13年前までのロムは、身内を切ることや裏切りをよしとする人ではなかった。独善的ではあったが、まだ冷酷とまではいかなかった。
「変わったな、ロム……私はどう接していいものか……」
プロスペロは誰にも聞こえないように呟いた。
そして、ロムの自室。
ロムは表情ひとつ変えずに携帯端末を起動。さっそくトイフェルに電話をかけた。
『ロムか。いつも世話になっている』
トイフェルはすぐに電話に出た。人を基本的に信用しないロムは、トイフェルが自身を信用しているのかも疑っていた。
「ええ。単刀直入に聞くわ。
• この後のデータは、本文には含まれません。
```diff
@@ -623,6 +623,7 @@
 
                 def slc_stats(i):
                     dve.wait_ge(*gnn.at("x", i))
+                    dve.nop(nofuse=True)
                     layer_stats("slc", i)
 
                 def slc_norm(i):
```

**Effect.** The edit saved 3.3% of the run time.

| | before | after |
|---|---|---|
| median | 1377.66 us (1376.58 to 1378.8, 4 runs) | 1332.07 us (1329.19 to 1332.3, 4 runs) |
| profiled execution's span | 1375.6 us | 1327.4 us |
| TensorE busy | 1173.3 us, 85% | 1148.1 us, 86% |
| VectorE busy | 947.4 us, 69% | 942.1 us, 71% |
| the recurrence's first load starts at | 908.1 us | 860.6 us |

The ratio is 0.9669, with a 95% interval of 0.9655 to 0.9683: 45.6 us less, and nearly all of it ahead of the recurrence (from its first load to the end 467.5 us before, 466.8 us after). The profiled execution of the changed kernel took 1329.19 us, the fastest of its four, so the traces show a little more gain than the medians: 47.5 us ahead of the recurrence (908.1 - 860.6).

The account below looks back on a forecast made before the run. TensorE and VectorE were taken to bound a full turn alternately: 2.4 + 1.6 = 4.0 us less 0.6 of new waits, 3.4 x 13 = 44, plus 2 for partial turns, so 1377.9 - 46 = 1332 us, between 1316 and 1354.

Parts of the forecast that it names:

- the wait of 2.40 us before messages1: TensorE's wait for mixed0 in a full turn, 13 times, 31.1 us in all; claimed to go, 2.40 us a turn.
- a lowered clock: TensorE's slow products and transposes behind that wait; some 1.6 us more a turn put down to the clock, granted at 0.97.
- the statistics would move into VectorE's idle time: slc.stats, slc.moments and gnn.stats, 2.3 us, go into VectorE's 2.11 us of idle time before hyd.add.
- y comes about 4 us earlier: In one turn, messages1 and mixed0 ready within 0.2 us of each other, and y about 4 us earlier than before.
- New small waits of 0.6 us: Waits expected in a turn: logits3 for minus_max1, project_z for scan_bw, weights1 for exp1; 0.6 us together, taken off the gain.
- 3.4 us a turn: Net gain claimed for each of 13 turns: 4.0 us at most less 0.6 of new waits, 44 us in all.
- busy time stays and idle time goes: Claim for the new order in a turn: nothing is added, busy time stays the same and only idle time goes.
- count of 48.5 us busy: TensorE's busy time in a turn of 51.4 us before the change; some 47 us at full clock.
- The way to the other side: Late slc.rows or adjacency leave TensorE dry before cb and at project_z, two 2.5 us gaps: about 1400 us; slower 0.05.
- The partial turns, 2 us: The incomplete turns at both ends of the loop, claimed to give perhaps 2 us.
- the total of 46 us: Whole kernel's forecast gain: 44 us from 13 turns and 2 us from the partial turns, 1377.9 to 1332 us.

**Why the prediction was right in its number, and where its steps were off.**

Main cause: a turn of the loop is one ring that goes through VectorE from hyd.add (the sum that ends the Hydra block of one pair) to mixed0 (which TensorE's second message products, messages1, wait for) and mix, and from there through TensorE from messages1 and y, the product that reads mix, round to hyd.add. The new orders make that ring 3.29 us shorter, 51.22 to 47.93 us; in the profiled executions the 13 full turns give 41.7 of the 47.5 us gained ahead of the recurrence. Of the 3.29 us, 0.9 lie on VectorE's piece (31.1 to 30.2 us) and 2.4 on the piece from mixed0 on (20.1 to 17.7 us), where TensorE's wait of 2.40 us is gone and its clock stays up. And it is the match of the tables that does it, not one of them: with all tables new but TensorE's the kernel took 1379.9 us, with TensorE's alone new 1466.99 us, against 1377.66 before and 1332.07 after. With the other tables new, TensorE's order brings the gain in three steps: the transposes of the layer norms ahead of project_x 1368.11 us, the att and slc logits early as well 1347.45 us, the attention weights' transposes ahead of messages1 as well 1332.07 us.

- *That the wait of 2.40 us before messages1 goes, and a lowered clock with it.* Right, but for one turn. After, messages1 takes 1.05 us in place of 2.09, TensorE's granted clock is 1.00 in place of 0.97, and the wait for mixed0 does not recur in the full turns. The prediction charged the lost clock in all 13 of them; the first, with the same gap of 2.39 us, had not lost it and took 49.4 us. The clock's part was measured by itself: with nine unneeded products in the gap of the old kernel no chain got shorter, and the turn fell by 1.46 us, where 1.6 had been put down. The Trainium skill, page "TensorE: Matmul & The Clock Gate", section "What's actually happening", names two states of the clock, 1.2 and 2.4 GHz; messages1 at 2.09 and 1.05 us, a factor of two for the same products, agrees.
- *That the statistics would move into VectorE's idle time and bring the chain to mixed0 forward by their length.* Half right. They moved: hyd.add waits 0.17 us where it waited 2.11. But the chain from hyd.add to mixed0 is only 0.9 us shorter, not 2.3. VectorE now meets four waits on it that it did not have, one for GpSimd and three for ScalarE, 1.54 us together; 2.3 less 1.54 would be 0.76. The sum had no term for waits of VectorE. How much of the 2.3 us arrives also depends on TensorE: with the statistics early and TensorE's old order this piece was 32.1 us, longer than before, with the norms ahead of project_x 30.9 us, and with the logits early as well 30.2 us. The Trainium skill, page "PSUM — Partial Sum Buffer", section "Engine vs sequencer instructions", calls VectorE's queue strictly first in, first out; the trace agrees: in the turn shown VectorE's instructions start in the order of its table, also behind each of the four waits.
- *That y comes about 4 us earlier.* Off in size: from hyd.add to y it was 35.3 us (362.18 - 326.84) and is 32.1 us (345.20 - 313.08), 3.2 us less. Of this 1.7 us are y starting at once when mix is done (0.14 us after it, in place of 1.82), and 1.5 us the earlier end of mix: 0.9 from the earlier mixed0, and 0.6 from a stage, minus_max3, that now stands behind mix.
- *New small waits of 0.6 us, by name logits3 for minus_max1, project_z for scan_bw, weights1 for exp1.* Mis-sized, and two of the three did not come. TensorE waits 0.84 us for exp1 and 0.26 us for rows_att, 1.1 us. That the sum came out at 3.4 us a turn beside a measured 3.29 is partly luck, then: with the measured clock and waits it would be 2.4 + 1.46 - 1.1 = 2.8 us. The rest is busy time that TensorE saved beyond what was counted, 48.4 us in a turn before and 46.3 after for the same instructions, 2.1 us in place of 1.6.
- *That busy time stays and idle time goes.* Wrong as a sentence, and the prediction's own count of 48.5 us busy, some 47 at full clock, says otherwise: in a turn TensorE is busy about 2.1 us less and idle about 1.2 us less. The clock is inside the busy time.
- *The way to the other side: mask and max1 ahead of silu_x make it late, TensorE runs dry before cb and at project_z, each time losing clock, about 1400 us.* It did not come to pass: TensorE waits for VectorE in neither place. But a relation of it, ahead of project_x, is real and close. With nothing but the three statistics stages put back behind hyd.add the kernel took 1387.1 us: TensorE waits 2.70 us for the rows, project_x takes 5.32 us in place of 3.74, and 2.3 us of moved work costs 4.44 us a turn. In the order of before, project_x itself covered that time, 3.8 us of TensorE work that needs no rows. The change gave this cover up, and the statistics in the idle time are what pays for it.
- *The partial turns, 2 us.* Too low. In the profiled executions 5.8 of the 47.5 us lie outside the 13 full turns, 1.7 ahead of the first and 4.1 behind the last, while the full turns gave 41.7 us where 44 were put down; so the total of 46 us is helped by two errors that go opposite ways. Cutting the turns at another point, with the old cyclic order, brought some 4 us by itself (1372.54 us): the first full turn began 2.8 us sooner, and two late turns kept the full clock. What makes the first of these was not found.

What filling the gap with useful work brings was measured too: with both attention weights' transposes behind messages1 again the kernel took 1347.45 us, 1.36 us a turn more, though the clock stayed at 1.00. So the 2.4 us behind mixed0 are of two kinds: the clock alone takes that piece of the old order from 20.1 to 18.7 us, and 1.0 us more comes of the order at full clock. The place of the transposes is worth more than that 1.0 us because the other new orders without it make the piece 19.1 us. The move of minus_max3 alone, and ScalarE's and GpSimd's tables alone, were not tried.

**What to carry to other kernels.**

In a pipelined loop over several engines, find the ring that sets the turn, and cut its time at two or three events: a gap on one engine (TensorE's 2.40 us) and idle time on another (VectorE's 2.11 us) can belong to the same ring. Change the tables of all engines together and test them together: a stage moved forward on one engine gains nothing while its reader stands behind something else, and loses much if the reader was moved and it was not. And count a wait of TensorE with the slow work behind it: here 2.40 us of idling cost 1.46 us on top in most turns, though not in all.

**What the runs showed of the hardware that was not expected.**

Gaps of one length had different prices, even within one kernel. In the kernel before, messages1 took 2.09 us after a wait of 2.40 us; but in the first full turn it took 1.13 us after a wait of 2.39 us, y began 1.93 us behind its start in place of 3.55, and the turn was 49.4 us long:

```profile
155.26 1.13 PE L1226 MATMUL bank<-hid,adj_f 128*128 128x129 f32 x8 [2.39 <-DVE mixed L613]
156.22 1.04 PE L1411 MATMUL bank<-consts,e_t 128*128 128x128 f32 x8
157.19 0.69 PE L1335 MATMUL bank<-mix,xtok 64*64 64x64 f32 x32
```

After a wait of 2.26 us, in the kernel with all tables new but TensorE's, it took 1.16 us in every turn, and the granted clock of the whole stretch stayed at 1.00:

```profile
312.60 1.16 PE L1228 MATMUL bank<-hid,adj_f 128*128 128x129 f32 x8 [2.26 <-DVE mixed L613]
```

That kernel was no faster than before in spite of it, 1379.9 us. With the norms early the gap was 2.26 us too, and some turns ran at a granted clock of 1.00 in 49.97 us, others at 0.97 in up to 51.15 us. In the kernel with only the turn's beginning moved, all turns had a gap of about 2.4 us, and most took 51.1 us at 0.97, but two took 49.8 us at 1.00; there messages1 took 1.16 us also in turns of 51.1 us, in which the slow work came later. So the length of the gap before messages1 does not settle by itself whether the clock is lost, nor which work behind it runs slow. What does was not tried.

鮮血の夜明団と敵対して潰れたルートを教えて頂戴」
と、ロム。
『珍しいな。お前なら簡単に調べあげられるようだが……』
「確認のためよ。潰れたルートなら洗い出し済み。だからマルクト区の爆撃もスムーズにいったのよ?」
ロムはくすりと笑いながら言う。
『そうか。では私が例のルートをまとめて送っておく。必ず覚えておけ。覚えたらファイルを消すんだ』
淡々と指示を出すトイフェル。
「ええ。必ず消すわ。仮に外に漏れようものなら、漏らしたやつごと消すつもりよ」
『そうだな。お前の手腕は評価している。人脈もどこからどこまでつないでいるかわからんが……よくやってくれている』
トイフェルは言った。
取引が失敗に終わった後であるのに、ずいぶんと穏やかな口調だった。
「同じカナリス・ルートを名乗るとはいえ、話せないこともあるのよ。それでは、吉報を待っていて欲しいわ」
と言って、ロムは電話を切る。電話を切って一息置いたところで、ロムは再び邪悪な笑みを浮かべ。
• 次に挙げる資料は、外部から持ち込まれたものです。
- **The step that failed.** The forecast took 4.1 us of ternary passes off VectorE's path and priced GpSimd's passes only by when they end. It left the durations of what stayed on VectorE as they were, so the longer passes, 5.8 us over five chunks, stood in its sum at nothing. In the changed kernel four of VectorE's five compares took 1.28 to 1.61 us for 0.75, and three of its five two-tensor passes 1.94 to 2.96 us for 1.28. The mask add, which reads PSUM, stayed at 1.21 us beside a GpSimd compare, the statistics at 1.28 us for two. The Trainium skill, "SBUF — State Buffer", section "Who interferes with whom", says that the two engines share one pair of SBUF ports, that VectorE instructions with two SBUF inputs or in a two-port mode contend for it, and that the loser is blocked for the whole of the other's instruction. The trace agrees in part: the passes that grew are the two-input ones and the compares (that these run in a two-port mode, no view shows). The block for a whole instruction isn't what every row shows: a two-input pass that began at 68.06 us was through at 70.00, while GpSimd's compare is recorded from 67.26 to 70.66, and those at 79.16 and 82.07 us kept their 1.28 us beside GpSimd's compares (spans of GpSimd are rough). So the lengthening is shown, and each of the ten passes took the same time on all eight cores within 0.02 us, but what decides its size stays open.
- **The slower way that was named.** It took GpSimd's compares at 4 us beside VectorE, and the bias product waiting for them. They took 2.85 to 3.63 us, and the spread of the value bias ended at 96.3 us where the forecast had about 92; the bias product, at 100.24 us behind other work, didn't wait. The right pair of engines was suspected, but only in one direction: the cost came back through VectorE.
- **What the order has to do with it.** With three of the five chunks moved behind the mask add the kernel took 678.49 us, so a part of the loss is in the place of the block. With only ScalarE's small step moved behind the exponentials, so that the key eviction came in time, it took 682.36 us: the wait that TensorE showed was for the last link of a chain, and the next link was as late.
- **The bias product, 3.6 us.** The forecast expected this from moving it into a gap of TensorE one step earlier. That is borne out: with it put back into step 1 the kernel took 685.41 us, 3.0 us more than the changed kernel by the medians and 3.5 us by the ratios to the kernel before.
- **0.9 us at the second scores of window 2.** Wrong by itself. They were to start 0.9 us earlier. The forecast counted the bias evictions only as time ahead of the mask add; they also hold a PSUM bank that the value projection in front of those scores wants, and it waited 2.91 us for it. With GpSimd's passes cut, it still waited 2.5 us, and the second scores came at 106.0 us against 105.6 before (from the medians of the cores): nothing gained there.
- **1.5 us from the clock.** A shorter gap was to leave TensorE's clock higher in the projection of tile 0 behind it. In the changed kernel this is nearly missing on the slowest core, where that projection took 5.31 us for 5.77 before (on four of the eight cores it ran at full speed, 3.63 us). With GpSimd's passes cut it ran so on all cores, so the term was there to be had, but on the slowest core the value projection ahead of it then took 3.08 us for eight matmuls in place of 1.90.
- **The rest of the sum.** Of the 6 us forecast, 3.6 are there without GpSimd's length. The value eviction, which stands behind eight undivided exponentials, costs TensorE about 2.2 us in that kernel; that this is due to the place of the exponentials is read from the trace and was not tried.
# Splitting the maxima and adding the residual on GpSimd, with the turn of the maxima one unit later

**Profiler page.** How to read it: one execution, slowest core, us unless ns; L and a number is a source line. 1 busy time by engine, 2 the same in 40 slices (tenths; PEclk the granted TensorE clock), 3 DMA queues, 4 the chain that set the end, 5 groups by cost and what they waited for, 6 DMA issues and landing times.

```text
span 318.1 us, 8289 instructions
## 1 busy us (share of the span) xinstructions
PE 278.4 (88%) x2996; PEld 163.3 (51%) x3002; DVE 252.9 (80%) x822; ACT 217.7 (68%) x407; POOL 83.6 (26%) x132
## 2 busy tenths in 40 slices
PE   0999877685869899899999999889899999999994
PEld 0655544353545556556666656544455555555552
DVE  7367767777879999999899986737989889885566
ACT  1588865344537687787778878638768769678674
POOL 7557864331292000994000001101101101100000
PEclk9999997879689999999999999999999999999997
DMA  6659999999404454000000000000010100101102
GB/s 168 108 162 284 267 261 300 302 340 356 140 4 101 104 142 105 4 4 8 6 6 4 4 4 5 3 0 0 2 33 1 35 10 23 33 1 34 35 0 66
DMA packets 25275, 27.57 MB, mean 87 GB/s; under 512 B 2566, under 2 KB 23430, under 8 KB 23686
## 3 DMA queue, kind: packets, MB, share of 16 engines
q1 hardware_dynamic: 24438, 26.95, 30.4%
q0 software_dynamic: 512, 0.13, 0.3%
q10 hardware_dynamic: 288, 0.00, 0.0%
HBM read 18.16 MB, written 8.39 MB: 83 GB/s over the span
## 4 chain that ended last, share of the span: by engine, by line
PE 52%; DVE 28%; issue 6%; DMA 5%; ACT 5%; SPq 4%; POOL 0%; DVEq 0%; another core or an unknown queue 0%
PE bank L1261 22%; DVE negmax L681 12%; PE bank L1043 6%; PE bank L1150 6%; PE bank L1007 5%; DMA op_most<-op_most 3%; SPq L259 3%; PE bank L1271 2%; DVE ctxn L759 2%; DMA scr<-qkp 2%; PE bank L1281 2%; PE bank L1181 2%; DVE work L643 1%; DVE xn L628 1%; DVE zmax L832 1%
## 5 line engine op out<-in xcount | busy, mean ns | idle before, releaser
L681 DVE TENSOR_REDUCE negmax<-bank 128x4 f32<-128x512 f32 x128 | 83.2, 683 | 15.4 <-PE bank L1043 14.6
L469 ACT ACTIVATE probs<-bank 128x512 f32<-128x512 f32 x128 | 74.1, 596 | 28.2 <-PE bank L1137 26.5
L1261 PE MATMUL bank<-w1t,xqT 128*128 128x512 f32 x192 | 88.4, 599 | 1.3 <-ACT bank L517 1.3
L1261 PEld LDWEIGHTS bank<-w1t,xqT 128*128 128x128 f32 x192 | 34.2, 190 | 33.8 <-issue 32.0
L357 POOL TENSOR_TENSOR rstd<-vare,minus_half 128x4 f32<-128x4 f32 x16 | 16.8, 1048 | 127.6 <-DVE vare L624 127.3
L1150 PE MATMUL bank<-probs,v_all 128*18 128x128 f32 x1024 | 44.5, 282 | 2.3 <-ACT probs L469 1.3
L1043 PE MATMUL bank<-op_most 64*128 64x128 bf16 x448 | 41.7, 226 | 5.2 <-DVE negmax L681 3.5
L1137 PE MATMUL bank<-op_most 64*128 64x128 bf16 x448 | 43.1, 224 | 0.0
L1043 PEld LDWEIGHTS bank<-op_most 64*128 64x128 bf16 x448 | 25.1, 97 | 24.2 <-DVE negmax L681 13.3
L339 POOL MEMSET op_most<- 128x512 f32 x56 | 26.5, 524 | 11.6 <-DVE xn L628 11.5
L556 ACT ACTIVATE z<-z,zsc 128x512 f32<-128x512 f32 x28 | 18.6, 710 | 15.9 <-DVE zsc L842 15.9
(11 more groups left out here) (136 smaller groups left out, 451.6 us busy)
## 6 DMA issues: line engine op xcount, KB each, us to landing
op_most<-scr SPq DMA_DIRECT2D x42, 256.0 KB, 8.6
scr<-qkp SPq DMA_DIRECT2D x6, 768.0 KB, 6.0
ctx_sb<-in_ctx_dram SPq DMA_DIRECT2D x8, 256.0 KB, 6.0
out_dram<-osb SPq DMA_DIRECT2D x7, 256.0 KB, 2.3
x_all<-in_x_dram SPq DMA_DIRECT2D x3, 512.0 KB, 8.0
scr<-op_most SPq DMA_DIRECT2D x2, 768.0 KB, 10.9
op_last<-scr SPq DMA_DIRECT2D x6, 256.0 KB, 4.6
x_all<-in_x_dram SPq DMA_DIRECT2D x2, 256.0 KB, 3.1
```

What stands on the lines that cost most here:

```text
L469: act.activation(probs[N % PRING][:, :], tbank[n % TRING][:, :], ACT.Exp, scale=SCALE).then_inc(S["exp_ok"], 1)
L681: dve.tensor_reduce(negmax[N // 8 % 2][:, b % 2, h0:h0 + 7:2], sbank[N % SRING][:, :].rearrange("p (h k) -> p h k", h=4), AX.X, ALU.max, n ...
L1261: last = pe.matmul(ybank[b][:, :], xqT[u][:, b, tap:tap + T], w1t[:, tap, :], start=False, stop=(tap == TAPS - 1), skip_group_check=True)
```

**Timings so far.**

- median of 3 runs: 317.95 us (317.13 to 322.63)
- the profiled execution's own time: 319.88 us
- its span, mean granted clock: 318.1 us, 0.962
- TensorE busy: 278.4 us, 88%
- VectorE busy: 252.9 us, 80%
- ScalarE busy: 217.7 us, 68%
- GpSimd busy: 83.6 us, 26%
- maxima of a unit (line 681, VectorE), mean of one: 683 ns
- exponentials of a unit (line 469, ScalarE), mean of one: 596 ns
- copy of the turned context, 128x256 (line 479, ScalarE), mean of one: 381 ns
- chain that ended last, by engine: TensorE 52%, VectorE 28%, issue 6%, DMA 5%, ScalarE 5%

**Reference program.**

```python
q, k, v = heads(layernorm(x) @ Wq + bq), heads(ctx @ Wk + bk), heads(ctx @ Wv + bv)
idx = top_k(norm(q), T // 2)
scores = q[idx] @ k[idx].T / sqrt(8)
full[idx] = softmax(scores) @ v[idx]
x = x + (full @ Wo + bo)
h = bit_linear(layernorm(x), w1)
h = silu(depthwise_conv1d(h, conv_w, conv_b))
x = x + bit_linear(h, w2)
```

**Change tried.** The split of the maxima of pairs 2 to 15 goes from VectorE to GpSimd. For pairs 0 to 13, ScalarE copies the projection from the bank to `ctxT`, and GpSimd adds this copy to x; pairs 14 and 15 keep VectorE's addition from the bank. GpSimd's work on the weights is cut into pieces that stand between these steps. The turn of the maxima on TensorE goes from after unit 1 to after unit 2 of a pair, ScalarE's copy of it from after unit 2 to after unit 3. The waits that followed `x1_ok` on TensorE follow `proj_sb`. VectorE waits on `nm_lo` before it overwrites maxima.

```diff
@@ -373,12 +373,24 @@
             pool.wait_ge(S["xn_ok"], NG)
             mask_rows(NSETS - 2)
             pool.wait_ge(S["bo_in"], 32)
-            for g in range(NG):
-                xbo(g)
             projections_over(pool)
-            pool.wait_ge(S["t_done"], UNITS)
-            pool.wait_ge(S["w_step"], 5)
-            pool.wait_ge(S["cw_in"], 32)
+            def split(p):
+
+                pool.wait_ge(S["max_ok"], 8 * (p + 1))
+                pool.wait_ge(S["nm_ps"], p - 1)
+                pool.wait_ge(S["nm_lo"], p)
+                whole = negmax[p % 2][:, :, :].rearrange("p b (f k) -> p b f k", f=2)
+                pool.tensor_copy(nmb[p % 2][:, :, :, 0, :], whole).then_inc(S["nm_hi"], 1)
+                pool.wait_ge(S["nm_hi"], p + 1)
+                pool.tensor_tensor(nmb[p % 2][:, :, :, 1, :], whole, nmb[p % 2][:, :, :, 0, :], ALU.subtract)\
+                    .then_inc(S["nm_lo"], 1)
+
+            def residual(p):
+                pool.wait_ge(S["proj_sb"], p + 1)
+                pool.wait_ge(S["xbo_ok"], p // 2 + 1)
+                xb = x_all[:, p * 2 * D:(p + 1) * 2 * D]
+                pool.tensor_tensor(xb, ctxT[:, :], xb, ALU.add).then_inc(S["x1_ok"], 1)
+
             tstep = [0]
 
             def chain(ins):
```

「ンッフフフ……やはり程度が知れるわ! トイフェルの弱点は情! 情があるのに下手にドライなふりをするから!
……何も知らないまま待っていなさい」
しばらくすると別の端末にファイルが送られてきた。ロムはファイルをすべて印刷して手に取った。
ファイルにあった、潰されたルートはロムが確認したものより少ない。これが意味するのは、ロムがトイフェルに勝っているということ。情報収集という点では。